Esse era o cenário quando a onda de calor chegou e a temperatura da água subiu. Embora os caranguejos das neves estejam normalmente associados a águas frias de 2ºC, testes de laboratório mostram que são capazes de sobreviver em ambientes muito mais quentes. O problema é que quando isso acontece o seu metabolismo pode acelerar. Tanto é que, como você se lembra Notícias científicas As suas necessidades calóricas quase duplicam quando a água vai dos 0 aos 3ºC.
E isso influenciou? Sim. Maior necessidade de alimentos e menos espaço poderiam ter afetado decisivamente a população de caranguejos. “As exigências calóricas sem precedentes, juntamente com uma área reduzida para alimentação em comparação com áreas históricas, sugerem que a fome provavelmente desempenhou um papel no desaparecimento de mais de 10 mil milhões de caranguejos das neves”, detalham os investigadores. Outro bom indicador é que em 2018 o peso médio de um caranguejo com carapaça de 75 mm de largura era de 156 g, 25 g menos que um exemplar de 2017.
O que dizem os pesquisadores? Depois de considerarem diferentes opções, os investigadores acabaram por chegar a uma conclusão retumbante… e preocupante: a chave para o desaparecimento de milhares de milhões de caranguejos no Mar de Bering parecia ser a mortalidade. E isto pode, em última análise, estar relacionado com os efeitos do aumento das temperaturas. Tanto pelo seu impacto na alimentação dos crustáceos como – detalha a CNN – porque a onda de calor poderá ter incentivado o bacalhau do Pacífico a deslocar-se para as águas onde viviam os caranguejos e a alimentar-se deles.
“O efeito da onda de calor foi enorme. Quando chegou, criou uma enorme fome. Outras espécies podem ter-se deslocado para aproveitar-se dela”, diz Kerim Aydin, co-autor do artigo. Ciência e biólogo da NOAA, e embora reconheça que depois do aumento das temperaturas as coisas conseguiram “voltar um pouco ao normal”, a população de crustáceos ainda tem “um longo caminho a percorrer” após o golpe dos últimos anos.

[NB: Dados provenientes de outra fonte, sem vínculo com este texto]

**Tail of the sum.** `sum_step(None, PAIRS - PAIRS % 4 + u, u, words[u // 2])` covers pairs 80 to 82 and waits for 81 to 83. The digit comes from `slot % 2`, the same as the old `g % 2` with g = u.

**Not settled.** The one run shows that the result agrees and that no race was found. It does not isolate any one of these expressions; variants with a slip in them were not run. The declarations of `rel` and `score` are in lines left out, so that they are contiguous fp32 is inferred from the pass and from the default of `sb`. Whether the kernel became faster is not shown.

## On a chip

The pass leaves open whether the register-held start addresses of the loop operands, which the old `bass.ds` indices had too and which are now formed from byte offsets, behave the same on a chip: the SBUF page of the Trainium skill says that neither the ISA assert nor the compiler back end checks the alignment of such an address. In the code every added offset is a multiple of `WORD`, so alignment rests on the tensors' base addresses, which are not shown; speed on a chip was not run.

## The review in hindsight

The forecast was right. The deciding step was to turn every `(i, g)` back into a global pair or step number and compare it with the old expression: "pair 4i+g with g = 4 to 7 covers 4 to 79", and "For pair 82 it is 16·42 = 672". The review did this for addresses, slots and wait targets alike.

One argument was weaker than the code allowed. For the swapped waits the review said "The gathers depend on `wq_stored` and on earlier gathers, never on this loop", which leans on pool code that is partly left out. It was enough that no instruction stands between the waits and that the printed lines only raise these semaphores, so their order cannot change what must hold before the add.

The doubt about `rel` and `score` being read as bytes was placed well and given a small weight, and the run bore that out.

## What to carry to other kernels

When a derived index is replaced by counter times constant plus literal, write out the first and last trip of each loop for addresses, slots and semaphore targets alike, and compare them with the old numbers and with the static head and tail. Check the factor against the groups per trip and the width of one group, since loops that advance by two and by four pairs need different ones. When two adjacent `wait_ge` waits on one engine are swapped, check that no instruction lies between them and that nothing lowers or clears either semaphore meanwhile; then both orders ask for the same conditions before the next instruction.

É “apenas” um problema ambiental? Não. A perda de caranguejos da neve também tem um claro aspecto económico. Os autores do relatório recordam que só entre 2020 e 2021 foram registadas 59 embarcações dedicadas à pesca destes crustáceos, actividade que se traduziu em 227 milhões de dólares. “O desaparecimento do caranguejo das neves será um golpe terrível para algumas comunidades na zona rural do Alasca, como as da Ilha de Saint Paul”, observam os pesquisadores. Notícias científicas Também aponta os milhões de dólares que a pesca da região ganha todos os anos graças ao premiado crustáceo.

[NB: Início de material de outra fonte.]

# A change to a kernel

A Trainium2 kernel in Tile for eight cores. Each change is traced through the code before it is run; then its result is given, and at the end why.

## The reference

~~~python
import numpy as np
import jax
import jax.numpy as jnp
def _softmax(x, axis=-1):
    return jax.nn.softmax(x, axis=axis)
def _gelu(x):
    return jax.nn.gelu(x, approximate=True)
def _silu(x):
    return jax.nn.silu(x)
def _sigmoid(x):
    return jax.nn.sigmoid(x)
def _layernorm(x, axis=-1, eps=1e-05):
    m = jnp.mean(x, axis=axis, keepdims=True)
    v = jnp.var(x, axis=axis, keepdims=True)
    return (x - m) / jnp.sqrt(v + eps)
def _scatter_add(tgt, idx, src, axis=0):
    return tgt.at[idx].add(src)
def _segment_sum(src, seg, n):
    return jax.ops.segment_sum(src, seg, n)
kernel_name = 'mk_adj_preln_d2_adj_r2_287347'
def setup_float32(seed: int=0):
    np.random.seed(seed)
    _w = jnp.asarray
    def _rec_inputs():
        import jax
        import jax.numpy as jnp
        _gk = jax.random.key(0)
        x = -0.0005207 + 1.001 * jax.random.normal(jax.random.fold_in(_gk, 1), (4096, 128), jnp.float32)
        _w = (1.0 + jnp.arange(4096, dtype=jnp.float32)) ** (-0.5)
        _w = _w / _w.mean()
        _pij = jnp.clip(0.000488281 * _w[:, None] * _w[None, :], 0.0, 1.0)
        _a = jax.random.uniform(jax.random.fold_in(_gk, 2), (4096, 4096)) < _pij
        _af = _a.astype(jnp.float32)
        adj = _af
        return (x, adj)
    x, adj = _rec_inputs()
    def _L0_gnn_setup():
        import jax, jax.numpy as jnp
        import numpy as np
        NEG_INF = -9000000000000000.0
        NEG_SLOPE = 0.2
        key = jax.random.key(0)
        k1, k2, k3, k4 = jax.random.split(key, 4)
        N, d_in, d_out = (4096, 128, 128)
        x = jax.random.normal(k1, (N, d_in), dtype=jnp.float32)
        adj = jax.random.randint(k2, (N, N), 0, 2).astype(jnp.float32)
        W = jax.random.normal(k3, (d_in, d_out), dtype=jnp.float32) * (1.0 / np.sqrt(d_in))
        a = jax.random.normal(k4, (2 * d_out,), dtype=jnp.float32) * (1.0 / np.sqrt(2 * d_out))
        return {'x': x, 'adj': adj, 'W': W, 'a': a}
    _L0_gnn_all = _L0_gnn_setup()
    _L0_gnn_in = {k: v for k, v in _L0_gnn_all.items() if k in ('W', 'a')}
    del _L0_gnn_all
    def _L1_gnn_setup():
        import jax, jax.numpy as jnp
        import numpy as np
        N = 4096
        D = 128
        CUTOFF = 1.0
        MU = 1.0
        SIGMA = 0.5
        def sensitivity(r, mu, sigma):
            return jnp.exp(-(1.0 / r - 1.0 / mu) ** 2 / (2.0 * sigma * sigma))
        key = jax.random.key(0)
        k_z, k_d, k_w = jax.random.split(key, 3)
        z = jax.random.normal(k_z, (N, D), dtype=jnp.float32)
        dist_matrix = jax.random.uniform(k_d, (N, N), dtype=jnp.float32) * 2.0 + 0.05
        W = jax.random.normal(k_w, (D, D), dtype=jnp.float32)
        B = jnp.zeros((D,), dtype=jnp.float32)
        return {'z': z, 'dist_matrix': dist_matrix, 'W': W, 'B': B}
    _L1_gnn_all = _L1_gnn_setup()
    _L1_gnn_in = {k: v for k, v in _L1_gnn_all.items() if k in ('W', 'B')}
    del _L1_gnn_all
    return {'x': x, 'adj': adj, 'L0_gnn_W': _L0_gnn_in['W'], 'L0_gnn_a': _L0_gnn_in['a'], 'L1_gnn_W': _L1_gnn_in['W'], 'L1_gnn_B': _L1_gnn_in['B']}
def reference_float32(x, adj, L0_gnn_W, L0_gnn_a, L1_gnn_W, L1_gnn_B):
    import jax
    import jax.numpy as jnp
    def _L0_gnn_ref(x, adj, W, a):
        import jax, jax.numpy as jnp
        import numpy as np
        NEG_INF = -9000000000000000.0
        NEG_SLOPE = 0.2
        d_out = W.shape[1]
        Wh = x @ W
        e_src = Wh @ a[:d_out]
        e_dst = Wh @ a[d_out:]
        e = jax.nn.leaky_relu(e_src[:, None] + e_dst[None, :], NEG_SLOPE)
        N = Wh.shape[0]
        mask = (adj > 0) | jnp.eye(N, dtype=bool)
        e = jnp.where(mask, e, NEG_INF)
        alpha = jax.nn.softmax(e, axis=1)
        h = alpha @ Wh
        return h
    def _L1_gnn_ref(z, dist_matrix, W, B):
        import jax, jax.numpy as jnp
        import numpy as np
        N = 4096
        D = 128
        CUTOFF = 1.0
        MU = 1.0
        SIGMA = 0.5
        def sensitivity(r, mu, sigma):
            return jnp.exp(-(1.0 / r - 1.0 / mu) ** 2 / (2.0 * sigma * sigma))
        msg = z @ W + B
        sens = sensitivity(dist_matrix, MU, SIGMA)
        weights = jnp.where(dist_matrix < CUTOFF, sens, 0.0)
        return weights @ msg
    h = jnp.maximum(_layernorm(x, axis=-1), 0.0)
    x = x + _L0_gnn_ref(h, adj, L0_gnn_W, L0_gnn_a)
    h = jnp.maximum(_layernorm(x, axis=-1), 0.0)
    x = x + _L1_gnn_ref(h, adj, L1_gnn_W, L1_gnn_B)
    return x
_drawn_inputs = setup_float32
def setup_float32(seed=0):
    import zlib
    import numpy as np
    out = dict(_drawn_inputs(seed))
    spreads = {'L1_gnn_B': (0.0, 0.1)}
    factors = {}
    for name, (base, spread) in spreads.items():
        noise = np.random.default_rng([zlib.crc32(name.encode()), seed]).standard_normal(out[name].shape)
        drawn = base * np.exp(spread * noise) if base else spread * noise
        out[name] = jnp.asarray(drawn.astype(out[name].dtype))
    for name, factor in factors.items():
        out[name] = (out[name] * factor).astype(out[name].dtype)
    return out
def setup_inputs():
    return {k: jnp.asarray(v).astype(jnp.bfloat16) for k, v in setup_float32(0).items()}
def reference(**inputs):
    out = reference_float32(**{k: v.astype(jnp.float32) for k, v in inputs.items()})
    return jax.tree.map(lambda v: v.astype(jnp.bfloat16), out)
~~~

E o que podemos aprender? Os pesquisadores não se limitam a apontar a influência das “ondas de calor”. No seu artigo vão mais longe e referem-se directamente e em diversas ocasiões ao aquecimento global, deixando um alerta aos marinheiros: “As alterações climáticas são a próxima crise existencial para a pesca, e o caranguejo das neves é um excelente exemplo da rapidez com que as perspectivas para uma população pode mudar. Na verdade, as expectativas para 2018 eram muito diferentes e implicavam um aumento das capturas para níveis não vistos há décadas. A realidade acabou por ser muito diferente. “Três anos depois a população despencou”, ressalta.